Spartanicus - 18 May 2006 08:23 GMT >>>> I can find only info about "aural style sheets" >>> [quoted text clipped - 5 lines] >You mean the CSS 2.0 aural style sheet properties, which are being phased >out in the CSS 2.1 draft? A key aim of CSS 2.1 is to remove those parts that had (not yet) been implemented. Removal from CSS 2.1 does not mean that it has been abandoned. The aural CSS from 2.0 reappears in CSS3 virtually unchanged.
>While I can see some potential use for them in >limited applications, like intranets where Opera is used for this very [quoted text clipped - 3 lines] >the issue quite comparable to using purely browser-specific extension, for a >minority browser.
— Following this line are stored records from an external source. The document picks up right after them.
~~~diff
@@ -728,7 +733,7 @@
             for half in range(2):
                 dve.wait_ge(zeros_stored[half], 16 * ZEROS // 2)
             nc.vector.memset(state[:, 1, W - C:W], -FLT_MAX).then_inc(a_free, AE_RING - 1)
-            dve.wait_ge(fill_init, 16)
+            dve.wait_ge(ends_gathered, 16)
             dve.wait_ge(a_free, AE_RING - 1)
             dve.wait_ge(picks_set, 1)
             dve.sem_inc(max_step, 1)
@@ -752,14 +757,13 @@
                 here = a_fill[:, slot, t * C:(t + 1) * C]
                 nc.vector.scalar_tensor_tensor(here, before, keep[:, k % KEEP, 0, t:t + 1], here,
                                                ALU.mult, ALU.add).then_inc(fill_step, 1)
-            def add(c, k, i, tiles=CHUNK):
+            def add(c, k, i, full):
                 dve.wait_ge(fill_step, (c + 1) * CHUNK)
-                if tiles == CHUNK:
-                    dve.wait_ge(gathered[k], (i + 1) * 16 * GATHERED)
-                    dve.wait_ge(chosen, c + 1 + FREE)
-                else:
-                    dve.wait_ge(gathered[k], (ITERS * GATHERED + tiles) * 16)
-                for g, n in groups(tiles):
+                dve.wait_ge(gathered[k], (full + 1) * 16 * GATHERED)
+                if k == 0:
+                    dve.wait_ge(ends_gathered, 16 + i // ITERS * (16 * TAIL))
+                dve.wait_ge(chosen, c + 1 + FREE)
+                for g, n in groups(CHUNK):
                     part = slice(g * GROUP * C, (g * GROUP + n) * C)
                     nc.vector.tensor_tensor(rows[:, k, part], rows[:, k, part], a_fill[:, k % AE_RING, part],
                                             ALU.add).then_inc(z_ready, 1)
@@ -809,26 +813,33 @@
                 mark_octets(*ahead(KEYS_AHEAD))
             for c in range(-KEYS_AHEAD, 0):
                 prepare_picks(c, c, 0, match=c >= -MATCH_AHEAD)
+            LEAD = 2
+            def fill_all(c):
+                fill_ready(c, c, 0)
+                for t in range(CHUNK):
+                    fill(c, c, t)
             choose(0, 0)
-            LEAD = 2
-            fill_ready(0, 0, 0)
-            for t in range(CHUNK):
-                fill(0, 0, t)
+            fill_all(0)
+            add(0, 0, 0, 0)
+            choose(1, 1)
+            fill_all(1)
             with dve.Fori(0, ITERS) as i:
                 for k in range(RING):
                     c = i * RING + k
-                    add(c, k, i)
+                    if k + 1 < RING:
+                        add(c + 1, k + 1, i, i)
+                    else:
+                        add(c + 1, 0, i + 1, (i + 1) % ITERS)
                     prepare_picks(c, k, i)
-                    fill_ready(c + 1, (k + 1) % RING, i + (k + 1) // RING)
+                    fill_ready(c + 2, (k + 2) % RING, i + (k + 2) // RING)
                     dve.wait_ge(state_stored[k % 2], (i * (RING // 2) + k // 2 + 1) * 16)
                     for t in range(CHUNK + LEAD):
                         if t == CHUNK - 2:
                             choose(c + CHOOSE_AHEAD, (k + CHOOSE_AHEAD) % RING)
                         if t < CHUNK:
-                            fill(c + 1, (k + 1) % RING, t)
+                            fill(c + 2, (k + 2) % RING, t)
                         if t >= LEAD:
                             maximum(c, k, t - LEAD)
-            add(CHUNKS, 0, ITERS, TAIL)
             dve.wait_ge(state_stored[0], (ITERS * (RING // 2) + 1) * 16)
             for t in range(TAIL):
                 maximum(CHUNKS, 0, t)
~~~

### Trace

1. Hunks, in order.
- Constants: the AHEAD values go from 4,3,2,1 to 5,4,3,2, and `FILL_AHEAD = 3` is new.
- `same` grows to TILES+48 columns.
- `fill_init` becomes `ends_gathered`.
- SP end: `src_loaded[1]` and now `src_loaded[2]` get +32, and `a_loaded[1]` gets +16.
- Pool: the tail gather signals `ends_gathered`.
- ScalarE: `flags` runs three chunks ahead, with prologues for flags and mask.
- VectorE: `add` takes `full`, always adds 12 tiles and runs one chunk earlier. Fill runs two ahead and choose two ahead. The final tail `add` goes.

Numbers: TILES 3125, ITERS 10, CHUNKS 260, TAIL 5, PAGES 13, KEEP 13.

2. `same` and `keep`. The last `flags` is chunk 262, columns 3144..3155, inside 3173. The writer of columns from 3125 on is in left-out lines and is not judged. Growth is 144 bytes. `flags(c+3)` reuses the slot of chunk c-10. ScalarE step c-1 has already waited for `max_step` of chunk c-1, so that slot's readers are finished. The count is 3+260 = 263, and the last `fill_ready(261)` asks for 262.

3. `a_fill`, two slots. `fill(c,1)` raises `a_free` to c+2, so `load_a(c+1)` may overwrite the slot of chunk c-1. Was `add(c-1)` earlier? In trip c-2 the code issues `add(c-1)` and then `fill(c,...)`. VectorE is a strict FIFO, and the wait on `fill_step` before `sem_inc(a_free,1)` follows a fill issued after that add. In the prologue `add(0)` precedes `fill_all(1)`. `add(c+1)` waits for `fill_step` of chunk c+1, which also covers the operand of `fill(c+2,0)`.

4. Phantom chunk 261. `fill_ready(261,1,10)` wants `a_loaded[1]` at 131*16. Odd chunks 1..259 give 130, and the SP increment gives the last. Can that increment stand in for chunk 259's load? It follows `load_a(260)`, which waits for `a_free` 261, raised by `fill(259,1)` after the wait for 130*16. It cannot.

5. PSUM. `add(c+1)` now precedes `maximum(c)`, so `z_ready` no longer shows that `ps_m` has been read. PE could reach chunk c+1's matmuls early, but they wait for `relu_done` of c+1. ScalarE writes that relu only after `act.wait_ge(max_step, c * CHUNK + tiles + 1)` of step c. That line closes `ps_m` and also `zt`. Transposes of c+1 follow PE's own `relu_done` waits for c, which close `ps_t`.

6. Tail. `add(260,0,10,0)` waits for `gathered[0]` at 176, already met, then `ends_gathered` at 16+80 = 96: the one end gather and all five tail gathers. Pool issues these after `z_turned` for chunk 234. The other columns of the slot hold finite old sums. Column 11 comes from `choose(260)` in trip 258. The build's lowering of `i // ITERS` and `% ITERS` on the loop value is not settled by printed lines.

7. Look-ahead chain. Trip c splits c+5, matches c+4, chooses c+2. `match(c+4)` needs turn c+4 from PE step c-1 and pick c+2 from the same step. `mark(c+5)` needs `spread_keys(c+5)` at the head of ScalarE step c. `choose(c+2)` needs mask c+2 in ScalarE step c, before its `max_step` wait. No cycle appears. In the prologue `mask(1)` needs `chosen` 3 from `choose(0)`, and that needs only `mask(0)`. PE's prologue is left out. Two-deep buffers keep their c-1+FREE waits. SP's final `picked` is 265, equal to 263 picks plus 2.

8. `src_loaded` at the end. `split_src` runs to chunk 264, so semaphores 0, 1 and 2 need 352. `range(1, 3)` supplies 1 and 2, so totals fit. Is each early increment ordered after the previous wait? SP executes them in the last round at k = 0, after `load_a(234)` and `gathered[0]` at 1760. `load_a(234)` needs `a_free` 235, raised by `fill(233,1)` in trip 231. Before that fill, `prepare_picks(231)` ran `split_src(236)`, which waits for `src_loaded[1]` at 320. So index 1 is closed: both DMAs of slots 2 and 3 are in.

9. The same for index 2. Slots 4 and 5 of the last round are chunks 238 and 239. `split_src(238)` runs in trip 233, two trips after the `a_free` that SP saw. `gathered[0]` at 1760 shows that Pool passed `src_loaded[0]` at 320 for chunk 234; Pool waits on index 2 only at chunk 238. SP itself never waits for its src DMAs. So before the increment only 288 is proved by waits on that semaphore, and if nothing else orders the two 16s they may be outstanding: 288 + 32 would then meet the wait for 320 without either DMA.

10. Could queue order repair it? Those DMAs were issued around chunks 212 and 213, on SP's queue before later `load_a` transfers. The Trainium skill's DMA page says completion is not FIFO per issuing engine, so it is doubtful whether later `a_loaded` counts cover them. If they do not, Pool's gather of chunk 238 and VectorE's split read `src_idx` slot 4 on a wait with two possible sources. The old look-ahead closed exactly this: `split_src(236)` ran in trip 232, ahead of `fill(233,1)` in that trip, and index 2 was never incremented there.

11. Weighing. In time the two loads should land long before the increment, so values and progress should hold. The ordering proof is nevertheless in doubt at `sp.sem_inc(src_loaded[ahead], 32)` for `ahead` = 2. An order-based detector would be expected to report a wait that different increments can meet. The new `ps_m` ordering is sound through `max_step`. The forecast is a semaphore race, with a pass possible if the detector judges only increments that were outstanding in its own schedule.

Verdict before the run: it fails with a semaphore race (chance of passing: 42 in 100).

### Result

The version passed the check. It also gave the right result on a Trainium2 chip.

Opera tends to lead the pack in implementing stuff only if there is a reasonable use case. That was the case with Opera's implementation of CSS properties & values not supported by other main browsers. Although of little use on the web they are used to good effect in Opera's user stylesheets.
Their implementation of aural CSS seems to have been motivated by the hope that developers would start to experiment with creating XHTML + Voice applications, e.g. to create a UI for non desktop use. This is an area where Opera has market opportunities and ambitions more so than other manufacturers.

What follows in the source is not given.